Для византистского типа не характерна интенсивная религиозно-духовная жизнь. Для того, чтобы чувствовать и сознавать себя полноценным православным христианином, ему чаще всего достаточно точно и своевременно выполнять все обряды, исповедоваться и причащаться. Как писала мать Мария (Кузьмина-Караваева): «Из поколения в поколение люди приучались к мысли, что Церковь является необходимейшим, обязательнейшим, но все же лишь атрибутом государства. Благочестие есть некая государственная добродетель, нужная лишь в меру государственной потребности в благочестивых людях… Вся система предопределяла то, что самые религиозно одаренные и горячие люди не находили в ней себе места. Они или уходили в монастыри, стремясь к полному отрыву от всякой внешней церковной деятельности, или же вообще подымали мятеж, бунтуя зачастую не только против данной церковной системы, но и против Церкви… Так в Церкви оставались главным образом лишь тепло-хладные, лишь умеющие мерить свой религиозный порыв, умеющие вводить запросы души в систему государственных ценностей. Вырабатывалась, таким образом, и система нравственных идеалов. Высшей ценностью был, пожалуй, порядок, законопослушность, известная срединность, вместе с тем довольно ярко выраженное чувство долга, уважение к старшим, снисходительная забота о младших, честность, любовь к родине, почитание властей и т. д. Никаких особых полетов не требовалось. Творчество было нивелировано слаженностью и общей направленностью государственной машины. Подвижники как-то не появлялись в губернских кафедральных соборах. Тут действовали иные люди — отцы настоятели, спокойные, деловитые соборные протоиереи, знающие прекрасно службу, старающиеся обставить ее пышно и благолепно, в соответствии с пышностью и благолепием огромного храма, прекрасные администраторы и организаторы, хозяева церковного имущества, чиновники синодального ведомства, люди почтенные, добросовестные, но не вдохновенные и не творческие» (Кузьмина-Караваева Е. Ю. (Мать Мария). Жатва духа: Религиозно-философские сочинения. СПб., 2004. С. 131 — 133).

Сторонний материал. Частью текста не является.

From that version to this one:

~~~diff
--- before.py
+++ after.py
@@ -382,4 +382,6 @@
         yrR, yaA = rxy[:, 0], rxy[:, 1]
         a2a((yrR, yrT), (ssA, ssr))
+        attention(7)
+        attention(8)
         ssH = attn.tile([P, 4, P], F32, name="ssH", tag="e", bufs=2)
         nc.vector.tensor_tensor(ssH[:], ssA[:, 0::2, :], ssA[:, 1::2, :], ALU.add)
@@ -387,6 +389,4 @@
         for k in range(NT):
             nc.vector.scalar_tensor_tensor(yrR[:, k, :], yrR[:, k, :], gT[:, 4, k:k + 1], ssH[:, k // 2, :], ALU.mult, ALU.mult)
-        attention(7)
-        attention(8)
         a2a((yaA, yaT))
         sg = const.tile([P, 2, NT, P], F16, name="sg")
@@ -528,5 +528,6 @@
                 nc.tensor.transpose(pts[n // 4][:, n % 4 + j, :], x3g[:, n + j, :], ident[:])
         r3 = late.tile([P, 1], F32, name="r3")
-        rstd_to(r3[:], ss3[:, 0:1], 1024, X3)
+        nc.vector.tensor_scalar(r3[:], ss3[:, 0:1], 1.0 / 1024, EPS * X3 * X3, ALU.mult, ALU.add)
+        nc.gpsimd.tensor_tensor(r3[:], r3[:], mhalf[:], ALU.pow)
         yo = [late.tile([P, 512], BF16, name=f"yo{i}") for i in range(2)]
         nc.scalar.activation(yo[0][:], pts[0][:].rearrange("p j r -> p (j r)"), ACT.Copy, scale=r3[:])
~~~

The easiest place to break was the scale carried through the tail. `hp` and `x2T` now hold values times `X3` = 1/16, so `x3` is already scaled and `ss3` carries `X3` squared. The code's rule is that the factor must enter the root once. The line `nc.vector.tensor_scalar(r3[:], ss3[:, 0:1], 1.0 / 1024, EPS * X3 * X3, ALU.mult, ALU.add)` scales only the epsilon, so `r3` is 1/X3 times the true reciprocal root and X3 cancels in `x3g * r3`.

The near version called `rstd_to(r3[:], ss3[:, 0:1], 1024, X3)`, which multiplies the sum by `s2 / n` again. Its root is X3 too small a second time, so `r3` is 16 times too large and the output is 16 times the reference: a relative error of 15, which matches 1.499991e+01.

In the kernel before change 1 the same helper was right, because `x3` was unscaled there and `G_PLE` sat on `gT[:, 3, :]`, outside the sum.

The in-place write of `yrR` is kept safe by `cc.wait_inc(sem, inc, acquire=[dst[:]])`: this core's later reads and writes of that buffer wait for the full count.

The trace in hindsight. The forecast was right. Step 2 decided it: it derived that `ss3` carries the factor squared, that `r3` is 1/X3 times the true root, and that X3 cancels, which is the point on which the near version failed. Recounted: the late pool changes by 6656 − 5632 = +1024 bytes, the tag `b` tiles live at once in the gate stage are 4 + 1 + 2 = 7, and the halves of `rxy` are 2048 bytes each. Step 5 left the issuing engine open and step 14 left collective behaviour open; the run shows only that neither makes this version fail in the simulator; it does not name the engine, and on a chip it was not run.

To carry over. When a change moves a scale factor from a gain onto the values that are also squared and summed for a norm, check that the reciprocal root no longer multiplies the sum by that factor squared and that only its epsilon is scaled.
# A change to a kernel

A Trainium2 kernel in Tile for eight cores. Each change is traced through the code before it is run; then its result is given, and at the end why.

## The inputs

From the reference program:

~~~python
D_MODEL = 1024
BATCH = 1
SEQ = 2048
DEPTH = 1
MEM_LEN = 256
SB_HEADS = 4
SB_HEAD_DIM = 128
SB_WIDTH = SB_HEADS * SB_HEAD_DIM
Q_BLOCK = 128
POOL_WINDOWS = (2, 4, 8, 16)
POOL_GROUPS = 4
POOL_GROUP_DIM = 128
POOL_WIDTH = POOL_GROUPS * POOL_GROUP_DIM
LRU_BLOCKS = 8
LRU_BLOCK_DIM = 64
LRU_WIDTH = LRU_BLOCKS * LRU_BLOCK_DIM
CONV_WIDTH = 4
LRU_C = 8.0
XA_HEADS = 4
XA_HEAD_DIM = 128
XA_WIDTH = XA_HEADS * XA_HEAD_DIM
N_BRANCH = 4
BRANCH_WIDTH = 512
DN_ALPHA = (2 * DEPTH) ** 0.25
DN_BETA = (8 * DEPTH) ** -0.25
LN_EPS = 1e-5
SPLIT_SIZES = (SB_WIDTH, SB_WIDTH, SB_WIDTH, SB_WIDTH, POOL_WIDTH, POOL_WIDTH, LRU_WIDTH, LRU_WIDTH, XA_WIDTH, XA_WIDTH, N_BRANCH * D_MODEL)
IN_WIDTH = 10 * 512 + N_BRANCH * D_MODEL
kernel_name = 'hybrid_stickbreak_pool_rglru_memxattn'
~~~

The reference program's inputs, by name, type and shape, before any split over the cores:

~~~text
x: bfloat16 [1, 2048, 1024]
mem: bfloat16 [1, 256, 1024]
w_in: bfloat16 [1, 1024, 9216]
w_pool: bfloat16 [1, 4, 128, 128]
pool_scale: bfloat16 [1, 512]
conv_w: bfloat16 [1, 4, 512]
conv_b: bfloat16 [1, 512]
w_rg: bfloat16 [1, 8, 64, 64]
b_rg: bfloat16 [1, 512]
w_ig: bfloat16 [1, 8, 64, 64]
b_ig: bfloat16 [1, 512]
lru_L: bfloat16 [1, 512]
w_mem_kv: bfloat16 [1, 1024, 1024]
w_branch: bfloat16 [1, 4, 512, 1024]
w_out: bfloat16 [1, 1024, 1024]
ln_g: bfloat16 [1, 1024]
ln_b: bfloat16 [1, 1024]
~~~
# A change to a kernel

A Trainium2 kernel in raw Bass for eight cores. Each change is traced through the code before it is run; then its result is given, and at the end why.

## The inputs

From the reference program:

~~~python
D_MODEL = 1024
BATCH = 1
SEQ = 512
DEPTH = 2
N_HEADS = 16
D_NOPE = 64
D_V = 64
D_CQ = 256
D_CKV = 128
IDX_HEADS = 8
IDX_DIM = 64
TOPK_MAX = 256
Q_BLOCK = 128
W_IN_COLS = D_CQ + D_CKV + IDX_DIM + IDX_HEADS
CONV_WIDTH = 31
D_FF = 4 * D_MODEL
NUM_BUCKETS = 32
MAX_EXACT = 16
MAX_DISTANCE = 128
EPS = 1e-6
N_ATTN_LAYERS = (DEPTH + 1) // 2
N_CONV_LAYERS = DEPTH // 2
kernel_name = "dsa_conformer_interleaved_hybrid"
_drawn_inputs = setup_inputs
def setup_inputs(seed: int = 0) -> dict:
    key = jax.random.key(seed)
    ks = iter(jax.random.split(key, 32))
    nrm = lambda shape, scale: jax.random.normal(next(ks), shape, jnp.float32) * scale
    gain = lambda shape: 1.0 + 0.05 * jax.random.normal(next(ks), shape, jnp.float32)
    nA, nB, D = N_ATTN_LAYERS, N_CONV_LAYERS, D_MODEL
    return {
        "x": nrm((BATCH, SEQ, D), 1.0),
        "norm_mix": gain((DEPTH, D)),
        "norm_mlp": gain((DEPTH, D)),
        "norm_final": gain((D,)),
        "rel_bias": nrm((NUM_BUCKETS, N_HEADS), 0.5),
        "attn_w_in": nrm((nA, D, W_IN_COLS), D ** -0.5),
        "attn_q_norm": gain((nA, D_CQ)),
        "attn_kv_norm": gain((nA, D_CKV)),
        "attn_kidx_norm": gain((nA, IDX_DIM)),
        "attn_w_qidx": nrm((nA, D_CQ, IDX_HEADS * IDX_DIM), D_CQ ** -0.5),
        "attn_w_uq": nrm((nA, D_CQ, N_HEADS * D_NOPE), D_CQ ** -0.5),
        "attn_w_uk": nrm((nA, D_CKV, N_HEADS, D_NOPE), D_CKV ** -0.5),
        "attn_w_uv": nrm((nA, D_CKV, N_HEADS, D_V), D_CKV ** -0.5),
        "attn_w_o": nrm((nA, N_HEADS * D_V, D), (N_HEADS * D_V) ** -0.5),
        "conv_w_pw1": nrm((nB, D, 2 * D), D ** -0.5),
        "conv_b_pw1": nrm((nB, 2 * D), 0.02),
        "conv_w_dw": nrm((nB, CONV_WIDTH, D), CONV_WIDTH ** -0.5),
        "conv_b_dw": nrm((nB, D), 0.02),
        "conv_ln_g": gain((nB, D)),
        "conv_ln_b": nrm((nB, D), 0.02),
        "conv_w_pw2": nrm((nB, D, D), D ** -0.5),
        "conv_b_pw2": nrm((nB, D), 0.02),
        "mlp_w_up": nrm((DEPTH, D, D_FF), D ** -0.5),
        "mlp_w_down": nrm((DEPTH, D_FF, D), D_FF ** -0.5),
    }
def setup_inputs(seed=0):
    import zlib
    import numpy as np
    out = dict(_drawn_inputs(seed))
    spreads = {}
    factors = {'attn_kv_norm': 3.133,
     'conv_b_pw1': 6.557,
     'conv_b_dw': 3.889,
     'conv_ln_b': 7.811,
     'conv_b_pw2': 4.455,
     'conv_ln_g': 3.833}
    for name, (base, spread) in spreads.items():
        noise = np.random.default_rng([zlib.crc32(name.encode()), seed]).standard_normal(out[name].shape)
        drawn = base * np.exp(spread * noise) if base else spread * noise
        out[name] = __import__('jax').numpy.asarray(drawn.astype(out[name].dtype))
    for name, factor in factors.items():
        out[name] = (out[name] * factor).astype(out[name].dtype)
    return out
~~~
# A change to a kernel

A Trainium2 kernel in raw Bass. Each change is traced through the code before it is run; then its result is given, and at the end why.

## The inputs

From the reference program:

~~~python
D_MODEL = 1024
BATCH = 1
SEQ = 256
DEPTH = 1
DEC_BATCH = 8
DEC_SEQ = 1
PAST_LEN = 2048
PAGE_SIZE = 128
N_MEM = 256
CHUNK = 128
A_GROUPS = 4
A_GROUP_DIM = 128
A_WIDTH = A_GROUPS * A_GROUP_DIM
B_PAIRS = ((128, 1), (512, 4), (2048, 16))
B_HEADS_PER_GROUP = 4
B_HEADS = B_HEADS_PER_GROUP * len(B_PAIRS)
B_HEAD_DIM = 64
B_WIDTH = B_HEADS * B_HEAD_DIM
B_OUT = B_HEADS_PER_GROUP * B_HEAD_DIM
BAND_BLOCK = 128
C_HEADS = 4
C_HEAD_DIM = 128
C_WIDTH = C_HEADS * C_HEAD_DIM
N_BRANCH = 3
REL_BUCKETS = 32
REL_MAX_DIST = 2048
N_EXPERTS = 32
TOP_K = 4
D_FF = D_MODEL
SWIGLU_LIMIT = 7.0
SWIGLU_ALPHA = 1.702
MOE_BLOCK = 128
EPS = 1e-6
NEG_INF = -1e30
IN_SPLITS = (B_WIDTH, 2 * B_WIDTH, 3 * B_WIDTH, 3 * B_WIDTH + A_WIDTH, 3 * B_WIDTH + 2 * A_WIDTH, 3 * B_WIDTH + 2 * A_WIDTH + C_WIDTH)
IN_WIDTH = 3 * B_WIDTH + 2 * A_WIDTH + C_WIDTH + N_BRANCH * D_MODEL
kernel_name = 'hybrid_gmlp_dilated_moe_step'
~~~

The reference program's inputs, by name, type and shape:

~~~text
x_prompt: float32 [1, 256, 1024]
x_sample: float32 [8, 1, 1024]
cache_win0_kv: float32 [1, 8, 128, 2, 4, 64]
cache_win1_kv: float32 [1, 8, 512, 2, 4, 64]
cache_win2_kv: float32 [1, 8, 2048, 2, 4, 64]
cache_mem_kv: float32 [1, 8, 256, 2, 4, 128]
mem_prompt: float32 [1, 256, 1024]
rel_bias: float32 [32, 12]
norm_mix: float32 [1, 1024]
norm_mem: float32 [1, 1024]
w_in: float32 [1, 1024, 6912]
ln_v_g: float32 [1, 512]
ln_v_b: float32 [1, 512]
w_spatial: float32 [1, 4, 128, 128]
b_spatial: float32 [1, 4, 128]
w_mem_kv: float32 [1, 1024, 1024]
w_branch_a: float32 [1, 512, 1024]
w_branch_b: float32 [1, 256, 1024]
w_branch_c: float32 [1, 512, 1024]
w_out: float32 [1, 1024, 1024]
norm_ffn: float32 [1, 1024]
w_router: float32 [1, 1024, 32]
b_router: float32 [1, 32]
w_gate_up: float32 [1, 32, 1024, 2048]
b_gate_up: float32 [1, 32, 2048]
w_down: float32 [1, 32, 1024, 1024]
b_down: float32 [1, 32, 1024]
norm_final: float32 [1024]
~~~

Византистский тип демонстрирует конфессионально-социальную позицию замкнутости и самодостаточности. Именно поэтому в нем нет полноты присутствия христианского духа. Традиция, на которую он опирается, — застывшая, неподвижная, отказывающаяся от развития. Она вносит в его мышление и деятельность непомерную дозу охранительного консерватизма, который вредит его евангелизационным, миссионерским усилиям. Она же создает впечатление, будто позиция византизма — архаичная, реликтовая форма христианской религиозности, не справляющаяся с множеством острейших духовных и социальных проблем, которыми переполнена жизнь современного человека.

Данное обстоятельство объясняет один из характерных феноменов православной религиозной жизни, связанный с развитием церковных общин. Обнаруживается, что глубокое и полномасштабное воцерковление современного человека, ищущего Христа, стремящегося к общению с живым Богом, крайне затруднительно в таких условиях, когда традиция не пытается сделать ему навстречу ни одного шага. В детстве, при соответствующем религиозном воспитании это вхождение может происходит достаточно легко, но во взрослом состоянии чрезмерная перегруженность богослужений внешними, обрядовыми действиями часто становится преградой на пути духа, жаждущего постоянного присутствия живого Бога в своей жизни.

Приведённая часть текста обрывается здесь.